** AIM OF THE EXERCISE **
In the listing below, find each line that holds "small" and list it.

** DATA SUPPLIED **

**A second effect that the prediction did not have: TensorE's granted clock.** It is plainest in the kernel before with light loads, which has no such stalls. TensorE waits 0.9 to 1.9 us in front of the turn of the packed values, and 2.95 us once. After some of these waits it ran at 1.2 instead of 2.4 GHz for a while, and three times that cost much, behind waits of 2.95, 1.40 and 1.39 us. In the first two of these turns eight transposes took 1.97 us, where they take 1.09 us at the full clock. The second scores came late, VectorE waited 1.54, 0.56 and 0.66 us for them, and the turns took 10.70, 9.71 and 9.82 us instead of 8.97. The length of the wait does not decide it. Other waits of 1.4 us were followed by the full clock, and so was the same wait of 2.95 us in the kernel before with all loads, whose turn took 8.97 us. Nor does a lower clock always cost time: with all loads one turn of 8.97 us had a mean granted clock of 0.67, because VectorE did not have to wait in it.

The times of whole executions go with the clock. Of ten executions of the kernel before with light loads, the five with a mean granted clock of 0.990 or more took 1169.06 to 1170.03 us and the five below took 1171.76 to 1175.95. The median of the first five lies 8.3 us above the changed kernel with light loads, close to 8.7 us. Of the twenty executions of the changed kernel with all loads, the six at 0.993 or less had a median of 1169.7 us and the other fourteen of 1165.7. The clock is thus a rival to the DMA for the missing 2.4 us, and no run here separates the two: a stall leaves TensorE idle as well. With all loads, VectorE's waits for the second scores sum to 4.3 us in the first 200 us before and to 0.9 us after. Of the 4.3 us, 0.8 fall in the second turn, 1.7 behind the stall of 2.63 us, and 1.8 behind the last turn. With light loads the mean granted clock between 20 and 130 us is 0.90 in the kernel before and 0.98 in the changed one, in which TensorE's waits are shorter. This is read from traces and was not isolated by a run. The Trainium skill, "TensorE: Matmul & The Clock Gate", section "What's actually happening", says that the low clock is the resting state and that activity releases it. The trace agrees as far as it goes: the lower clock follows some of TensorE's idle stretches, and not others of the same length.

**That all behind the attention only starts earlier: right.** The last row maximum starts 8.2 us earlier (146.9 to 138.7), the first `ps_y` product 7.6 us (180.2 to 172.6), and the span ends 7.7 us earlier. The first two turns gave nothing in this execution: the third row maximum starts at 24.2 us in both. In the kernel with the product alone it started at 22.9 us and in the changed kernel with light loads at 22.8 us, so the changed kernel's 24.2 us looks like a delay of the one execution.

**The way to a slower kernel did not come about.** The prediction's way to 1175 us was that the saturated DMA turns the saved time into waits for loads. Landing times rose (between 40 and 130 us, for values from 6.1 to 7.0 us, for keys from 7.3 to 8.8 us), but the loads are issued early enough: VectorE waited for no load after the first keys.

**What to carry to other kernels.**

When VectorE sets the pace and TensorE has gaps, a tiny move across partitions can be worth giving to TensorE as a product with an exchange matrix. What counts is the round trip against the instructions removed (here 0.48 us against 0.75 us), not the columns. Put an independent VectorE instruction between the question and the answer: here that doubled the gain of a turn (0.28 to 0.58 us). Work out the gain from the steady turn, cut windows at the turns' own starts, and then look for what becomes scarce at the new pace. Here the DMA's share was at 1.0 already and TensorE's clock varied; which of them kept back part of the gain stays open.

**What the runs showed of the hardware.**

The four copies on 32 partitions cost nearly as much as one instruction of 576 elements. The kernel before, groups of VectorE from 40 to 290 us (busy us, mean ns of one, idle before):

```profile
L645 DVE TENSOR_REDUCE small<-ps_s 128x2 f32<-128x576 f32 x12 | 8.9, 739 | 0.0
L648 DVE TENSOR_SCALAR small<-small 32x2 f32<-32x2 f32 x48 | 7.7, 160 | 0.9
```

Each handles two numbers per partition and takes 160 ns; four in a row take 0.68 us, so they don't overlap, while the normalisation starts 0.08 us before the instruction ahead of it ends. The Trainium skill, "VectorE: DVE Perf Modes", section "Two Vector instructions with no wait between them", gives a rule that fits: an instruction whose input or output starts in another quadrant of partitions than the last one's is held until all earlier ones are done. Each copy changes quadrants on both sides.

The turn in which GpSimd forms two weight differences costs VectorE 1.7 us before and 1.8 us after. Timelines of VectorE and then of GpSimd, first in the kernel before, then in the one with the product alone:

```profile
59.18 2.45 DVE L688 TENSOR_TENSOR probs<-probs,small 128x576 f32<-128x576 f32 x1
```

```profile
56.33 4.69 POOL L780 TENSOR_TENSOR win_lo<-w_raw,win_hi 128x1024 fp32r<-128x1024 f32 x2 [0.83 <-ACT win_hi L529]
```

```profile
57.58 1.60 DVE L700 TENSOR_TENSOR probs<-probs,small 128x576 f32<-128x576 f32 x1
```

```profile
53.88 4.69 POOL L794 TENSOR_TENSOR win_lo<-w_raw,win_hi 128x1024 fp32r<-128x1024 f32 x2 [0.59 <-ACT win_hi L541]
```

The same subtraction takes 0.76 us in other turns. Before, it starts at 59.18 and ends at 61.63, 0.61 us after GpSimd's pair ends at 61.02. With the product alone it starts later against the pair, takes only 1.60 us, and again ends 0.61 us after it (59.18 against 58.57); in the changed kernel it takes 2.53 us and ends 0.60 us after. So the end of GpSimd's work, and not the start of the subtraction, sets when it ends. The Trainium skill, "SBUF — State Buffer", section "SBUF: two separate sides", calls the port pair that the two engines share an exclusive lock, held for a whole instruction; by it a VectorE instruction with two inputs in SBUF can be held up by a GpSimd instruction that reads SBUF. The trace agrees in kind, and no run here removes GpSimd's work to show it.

** SOLUTION **
L645 DVE TENSOR_REDUCE small<-ps_s 128x2 f32<-128x576 f32 x12 | 8.9, 739 | 0.0
L648 DVE TENSOR_SCALAR small<-small 32x2 f32<-32x2 f32 x48 | 7.7, 160 | 0.9
59.18 2.45 DVE L688 TENSOR_TENSOR probs<-probs,small 128x576 f32<-128x576 f32 x1
57.58 1.60 DVE L700 TENSOR_TENSOR probs<-probs,small 128x576 f32<-128x576 f32 x1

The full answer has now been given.